Ideally, managers would never have to worry about underperforming employees. Employees would come into an organization already possessing the necessary skills for the job, they would easily adapt to changing workplaces and responsibilities, and if they were lacking in any areas, they would eagerly put in extra hours and training to reach their full potential. But unfortunately, many employees do not meet this ideal. Instead, some slip through the interview process and come into an organization under-prepared. Others fail to progress with changing times and responsibilities. And some just don’t get it, and they make no attempts to improve their performance.
Although it’s a conversation few managers want to have with their employees, many managers choose to address employee weaknesses head on, a nationwide survey from NFI Research found. According to the survey, the top course of action in dealing with weaknesses in others is to discuss the weakness. The next leading courses of action are to provide additional training, support, regular meetings and then put them on notice.
“It is better to address issues head on and try to correct them than it is to bury or ignore them,” one respondent said. “Sometimes, however, it is not possible to fix.
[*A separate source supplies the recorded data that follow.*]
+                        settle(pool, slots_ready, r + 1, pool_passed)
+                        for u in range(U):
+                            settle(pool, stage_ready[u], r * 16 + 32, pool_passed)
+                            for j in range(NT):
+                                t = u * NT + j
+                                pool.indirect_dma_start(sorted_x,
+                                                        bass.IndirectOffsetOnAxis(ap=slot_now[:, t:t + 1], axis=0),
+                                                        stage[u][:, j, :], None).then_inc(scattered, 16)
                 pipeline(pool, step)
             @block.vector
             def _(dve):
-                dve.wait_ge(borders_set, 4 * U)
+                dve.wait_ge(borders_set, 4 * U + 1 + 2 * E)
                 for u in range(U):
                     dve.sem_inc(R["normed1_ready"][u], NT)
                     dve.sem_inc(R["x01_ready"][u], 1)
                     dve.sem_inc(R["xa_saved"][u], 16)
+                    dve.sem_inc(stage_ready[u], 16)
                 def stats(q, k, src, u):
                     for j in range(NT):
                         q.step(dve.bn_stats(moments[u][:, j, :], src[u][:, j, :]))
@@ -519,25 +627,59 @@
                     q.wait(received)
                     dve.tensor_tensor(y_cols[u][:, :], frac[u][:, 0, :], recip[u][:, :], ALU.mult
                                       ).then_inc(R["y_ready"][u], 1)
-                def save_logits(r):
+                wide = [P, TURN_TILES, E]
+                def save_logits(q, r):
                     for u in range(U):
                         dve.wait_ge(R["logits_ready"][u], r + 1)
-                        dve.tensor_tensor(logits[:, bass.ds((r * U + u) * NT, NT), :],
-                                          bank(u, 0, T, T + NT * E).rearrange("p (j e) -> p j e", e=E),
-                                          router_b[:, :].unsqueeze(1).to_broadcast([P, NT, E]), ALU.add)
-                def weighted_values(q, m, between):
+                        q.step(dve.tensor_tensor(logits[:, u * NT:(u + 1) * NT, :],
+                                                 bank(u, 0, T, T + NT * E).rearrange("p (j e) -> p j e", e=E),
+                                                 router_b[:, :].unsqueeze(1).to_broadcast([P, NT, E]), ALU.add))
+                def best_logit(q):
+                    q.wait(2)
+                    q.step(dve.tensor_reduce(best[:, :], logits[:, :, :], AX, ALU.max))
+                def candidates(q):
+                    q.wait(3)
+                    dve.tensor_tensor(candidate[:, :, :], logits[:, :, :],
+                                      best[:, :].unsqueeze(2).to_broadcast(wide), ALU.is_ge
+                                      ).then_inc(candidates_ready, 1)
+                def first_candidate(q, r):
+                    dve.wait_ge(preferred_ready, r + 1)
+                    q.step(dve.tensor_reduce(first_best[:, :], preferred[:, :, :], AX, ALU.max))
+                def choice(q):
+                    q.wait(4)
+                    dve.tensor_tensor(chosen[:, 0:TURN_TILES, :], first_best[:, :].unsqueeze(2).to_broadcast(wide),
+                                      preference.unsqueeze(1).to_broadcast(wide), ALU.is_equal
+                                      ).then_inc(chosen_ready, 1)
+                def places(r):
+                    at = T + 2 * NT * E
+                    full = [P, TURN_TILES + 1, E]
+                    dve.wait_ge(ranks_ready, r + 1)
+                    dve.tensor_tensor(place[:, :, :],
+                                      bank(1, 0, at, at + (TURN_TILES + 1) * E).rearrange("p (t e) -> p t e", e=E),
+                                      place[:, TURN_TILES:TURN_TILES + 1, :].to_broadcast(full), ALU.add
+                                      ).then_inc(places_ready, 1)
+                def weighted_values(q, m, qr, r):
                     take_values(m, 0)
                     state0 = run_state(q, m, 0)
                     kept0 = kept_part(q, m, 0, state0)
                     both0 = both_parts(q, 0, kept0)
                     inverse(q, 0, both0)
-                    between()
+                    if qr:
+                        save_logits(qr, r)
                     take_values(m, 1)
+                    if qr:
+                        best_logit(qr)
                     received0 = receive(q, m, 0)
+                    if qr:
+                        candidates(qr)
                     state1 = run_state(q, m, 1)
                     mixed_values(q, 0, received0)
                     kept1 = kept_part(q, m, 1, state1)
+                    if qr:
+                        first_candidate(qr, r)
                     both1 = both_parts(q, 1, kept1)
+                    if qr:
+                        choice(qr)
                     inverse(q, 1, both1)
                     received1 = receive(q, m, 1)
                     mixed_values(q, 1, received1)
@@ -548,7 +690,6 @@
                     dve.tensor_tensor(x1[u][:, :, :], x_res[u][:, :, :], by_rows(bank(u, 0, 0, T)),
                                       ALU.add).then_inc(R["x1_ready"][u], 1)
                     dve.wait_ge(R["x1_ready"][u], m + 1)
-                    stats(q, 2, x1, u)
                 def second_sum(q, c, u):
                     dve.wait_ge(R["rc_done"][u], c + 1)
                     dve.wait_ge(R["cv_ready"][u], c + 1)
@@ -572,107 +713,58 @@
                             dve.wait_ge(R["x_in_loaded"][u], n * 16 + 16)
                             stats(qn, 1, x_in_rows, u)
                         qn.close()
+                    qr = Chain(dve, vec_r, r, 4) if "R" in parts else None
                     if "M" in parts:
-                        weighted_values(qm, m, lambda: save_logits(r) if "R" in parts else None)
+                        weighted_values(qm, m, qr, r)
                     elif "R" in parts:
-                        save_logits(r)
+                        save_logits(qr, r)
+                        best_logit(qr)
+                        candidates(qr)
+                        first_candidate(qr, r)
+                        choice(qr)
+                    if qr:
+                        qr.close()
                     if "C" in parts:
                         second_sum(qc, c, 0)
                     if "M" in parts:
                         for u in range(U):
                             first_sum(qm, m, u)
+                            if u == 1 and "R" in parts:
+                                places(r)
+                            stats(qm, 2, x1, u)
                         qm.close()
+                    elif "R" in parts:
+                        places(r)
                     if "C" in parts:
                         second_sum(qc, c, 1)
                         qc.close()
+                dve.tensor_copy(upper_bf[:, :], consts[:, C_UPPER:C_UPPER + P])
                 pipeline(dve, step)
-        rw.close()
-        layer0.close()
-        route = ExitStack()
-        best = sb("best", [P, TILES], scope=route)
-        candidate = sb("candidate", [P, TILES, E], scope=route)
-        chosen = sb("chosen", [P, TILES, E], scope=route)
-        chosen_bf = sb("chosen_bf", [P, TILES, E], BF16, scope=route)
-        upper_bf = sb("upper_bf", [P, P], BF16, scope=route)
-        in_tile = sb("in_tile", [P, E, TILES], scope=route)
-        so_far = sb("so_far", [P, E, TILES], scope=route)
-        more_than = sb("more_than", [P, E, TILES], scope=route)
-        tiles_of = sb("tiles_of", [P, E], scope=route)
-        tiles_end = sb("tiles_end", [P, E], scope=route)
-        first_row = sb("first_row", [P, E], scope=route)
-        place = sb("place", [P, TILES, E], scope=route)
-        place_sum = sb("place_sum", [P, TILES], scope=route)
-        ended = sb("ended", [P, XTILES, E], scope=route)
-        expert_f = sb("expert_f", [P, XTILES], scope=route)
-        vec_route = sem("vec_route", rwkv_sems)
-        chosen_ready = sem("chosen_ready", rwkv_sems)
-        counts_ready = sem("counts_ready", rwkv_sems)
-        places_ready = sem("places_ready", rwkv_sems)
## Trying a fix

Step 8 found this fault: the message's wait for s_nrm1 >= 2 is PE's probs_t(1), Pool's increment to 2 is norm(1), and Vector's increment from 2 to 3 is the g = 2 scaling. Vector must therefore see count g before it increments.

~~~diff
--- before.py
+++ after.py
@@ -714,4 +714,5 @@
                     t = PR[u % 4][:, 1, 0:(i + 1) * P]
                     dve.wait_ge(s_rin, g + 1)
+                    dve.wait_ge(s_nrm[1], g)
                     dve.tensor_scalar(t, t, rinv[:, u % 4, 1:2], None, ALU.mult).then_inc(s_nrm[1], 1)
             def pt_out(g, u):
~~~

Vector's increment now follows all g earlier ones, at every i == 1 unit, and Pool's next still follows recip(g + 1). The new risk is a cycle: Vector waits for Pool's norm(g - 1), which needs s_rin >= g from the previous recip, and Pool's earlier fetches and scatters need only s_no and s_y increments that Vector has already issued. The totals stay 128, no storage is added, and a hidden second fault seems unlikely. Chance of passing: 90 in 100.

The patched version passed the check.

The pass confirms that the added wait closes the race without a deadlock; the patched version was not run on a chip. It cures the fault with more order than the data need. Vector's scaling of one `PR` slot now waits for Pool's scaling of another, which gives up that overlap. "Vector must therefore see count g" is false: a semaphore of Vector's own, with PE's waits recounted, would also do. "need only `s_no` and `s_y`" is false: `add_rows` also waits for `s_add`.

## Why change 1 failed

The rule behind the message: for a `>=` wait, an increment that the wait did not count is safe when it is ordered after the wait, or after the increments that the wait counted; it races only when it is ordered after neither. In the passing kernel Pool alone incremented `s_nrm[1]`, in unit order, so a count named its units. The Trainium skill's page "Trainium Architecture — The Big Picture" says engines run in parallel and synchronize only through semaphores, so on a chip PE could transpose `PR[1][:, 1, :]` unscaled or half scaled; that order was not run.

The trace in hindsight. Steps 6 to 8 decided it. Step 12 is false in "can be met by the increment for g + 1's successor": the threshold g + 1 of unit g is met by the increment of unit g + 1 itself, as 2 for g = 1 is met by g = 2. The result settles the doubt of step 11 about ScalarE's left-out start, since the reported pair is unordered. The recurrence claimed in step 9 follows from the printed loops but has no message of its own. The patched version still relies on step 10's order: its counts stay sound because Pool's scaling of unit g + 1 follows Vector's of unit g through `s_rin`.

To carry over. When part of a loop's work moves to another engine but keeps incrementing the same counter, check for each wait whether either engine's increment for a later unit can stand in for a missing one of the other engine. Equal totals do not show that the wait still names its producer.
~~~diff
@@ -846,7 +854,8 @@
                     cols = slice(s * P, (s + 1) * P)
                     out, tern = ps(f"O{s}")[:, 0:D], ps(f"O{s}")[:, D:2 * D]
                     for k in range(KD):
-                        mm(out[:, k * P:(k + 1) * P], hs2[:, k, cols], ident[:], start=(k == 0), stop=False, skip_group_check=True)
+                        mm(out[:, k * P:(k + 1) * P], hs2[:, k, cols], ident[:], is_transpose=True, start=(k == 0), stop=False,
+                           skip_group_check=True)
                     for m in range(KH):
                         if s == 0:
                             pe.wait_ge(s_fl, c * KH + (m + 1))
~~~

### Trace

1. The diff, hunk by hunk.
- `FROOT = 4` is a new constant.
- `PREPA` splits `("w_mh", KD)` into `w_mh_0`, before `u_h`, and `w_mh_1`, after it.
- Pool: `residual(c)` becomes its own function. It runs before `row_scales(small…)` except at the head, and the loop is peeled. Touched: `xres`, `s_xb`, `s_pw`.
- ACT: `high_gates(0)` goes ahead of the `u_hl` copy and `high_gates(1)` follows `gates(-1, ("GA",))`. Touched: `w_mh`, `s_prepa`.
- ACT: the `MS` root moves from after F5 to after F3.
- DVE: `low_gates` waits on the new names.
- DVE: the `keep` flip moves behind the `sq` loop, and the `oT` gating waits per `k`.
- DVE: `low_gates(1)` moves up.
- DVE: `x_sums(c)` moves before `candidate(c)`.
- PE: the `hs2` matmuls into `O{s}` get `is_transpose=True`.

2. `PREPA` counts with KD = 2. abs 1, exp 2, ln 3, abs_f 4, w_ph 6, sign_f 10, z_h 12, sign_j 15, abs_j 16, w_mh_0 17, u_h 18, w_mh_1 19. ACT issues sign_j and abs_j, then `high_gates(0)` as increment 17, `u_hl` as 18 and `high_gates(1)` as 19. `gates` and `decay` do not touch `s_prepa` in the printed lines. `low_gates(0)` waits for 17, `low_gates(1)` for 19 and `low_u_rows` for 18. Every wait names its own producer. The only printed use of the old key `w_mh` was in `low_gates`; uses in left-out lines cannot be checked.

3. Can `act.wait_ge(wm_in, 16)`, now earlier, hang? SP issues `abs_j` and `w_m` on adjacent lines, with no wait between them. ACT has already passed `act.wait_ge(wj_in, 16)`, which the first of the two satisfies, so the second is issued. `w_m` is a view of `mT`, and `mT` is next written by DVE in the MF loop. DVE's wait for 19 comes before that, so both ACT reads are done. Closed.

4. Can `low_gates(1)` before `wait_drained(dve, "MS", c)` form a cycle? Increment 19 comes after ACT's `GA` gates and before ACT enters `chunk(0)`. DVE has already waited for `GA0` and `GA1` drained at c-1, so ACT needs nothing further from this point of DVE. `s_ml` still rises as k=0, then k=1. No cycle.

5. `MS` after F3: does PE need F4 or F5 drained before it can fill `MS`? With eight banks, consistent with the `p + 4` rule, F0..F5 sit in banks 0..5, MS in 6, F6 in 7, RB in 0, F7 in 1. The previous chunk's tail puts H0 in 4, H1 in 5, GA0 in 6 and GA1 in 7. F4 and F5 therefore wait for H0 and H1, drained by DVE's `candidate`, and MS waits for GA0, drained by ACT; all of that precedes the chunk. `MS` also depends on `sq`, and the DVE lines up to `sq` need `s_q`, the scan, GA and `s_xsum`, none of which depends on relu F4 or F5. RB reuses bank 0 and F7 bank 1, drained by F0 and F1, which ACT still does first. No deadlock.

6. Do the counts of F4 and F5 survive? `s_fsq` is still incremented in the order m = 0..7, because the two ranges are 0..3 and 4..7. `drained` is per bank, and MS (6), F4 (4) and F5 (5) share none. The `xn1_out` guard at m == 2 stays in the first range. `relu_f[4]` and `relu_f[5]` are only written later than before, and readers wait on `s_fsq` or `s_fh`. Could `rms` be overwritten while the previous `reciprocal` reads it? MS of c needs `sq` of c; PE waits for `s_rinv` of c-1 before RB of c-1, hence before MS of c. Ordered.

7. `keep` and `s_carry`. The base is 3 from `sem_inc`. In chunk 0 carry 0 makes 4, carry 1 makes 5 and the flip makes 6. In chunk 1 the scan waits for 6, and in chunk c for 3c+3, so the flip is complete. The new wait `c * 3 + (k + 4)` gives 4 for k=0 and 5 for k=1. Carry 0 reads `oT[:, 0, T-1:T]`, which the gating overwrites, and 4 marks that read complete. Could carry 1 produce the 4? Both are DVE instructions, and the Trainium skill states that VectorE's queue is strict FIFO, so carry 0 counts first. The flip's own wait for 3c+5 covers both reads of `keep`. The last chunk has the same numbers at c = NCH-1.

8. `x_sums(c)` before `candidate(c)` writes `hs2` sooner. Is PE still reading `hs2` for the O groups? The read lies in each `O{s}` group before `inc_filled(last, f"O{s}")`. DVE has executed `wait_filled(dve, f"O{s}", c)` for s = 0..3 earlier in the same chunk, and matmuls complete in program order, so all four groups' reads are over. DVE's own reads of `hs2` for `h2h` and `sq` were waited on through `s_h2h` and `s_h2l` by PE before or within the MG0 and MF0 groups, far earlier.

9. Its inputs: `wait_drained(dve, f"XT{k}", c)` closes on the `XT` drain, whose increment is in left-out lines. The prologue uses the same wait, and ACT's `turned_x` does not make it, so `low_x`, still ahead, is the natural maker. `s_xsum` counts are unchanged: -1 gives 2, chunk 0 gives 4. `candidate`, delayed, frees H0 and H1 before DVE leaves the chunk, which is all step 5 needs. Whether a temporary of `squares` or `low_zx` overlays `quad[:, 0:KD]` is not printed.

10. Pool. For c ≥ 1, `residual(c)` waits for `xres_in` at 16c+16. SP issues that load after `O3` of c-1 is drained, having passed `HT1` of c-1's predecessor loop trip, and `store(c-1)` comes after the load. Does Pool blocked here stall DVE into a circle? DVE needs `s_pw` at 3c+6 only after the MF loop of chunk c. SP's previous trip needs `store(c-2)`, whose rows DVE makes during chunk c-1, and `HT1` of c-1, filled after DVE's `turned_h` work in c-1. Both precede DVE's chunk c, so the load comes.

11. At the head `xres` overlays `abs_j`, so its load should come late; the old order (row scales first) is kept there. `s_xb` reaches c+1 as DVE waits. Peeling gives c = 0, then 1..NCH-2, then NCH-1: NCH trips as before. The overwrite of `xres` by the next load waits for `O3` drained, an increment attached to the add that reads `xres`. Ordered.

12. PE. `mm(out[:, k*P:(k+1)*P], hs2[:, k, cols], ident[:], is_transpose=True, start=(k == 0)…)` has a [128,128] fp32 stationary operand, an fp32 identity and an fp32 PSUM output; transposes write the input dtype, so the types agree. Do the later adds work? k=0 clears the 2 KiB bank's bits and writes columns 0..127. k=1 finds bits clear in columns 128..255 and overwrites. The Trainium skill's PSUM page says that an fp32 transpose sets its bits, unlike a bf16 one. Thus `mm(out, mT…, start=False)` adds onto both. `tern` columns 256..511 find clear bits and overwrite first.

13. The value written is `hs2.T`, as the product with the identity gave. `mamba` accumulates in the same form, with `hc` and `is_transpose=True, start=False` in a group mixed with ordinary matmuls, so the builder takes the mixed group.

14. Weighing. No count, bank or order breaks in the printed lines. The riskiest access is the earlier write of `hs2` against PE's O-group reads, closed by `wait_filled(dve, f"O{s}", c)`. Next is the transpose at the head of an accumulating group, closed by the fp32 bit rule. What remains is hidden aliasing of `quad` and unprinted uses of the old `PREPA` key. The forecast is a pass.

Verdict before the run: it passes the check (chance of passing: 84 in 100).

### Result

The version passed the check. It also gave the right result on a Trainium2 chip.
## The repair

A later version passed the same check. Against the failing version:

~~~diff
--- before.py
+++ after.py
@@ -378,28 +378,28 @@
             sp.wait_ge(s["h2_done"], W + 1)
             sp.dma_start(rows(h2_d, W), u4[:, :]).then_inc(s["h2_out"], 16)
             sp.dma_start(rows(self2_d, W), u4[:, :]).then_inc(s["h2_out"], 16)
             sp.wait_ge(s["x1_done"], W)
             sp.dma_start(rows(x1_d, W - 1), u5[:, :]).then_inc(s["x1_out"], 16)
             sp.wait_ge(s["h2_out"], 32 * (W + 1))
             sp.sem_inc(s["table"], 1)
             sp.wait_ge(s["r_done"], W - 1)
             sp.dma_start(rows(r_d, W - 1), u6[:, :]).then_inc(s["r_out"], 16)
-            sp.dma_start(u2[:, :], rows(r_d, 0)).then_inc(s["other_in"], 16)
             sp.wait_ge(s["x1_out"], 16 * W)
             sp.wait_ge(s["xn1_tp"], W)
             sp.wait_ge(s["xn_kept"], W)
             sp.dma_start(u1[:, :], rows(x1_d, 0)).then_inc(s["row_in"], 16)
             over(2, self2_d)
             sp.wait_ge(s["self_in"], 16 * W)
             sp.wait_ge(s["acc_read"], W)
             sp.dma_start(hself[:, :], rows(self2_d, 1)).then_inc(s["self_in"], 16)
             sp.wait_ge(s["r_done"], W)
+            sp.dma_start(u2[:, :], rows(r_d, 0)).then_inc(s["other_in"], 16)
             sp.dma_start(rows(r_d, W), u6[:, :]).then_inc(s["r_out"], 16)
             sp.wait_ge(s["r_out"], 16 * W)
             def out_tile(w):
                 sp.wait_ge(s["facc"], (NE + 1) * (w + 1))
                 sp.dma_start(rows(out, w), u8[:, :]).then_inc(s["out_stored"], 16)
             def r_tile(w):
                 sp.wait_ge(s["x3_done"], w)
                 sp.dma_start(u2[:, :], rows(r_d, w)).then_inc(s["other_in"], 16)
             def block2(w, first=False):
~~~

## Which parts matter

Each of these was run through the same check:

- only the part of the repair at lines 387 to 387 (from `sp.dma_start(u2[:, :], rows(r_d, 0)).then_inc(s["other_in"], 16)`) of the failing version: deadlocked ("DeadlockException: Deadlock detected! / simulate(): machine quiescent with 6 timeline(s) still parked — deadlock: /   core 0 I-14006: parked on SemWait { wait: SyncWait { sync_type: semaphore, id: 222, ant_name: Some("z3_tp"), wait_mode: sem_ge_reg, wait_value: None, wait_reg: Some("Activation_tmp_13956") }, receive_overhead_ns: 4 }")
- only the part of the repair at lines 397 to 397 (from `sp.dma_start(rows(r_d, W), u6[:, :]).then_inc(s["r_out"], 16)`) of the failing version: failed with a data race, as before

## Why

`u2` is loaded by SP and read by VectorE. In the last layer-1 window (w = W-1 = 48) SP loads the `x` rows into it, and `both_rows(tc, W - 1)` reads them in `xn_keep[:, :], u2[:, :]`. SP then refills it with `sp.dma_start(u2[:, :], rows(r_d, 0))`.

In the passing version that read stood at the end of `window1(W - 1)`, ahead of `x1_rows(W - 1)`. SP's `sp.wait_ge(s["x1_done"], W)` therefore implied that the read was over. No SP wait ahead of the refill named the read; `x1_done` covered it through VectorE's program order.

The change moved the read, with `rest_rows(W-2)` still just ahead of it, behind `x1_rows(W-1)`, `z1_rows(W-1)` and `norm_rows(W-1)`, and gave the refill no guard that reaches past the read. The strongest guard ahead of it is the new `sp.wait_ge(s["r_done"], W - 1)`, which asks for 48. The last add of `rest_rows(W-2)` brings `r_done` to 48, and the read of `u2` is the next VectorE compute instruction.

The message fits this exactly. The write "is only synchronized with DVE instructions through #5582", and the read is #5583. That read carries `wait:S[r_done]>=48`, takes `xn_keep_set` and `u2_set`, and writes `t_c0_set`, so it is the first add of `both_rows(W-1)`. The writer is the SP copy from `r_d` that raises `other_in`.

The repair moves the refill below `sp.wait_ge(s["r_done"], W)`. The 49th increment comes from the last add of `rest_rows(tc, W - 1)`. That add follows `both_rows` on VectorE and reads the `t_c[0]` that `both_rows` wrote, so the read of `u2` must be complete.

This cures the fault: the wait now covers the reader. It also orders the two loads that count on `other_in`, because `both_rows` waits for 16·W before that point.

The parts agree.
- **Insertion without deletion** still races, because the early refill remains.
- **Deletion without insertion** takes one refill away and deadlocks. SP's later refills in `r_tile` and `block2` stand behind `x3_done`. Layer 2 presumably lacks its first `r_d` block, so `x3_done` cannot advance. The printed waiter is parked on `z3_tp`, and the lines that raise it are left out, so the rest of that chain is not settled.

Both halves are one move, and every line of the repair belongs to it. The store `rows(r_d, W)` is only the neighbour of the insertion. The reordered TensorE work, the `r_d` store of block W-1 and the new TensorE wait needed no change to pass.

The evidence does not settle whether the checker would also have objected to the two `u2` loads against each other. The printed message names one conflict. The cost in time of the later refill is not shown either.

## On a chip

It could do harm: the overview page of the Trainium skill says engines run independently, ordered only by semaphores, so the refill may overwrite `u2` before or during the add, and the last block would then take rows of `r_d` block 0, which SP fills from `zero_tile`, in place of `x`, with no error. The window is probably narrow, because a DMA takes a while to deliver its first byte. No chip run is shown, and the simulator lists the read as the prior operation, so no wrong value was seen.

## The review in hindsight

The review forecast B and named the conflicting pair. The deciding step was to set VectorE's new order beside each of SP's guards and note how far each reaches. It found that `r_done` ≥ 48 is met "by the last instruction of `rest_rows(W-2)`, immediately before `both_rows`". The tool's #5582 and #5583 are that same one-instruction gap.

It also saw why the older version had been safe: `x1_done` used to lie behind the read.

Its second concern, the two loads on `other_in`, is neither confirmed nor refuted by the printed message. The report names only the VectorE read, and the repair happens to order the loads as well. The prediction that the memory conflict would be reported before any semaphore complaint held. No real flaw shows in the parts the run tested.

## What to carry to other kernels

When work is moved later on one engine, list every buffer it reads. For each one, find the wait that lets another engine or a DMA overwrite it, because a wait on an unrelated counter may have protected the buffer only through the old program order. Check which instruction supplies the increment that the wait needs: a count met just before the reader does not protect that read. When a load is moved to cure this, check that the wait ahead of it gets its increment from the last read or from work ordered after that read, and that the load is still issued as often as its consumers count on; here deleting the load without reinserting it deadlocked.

You can reach a person’s limits, which means you either lower the mark or, in the extreme, replace the person if the job has changed and now requires more.”
Many executives and managers frequently reach the limits of others—only 20 percent of senior executives and four percent of managers said they are extremely successful at correcting weaknesses in others to meet the manager’s expectations or requirements.
“We try to be clear about expectations and ensure the employee has the tools to do the job,” said one respondent. “If it becomes apparent their skill level is lacking, we’ll explore training them, which may include probation. After a period of time if they cannot meet the demands of the position, we let them go. If you don’t, other employees quickly accept that lack of accountability, resent you’re not dealing with it and make it a broader negative issue.”
There are times that the person and the task or job are no longer a fit, but the challenge is to identify it sooner rather than later for the benefit of both parties.
“We often do a disservice to those who are under-performing,” said another survey respondent. “It is far better to address the weaknesses directly, determine whether remediation is possible, and if not, allow the employee and the organization to move forward in separate directions. Often an employee not successful in one organization can be very successful in another. As managers, we owe it to them to pursue other opportunities.”
“The first step always has to be to improve performance, second is to reassign where (there is a) better chance of performance being acceptable (and) finally, they have to go,” another respondent said.
Businesses have varying ways of dealing with the issue of weaknesses in employees, many leading to ending employment if the situation is not ultimately resolved.
“I put habitual underachievers on a formal performance improvement plan with very specific, time-measurable and quality measurable milestones and deliverables,” one manager said. “I give them the benefit of coaching and mentoring and frequent dialogue sessions to understand how they are doing. If they fail in this environment for two successive six-month intervals, I will terminate them.”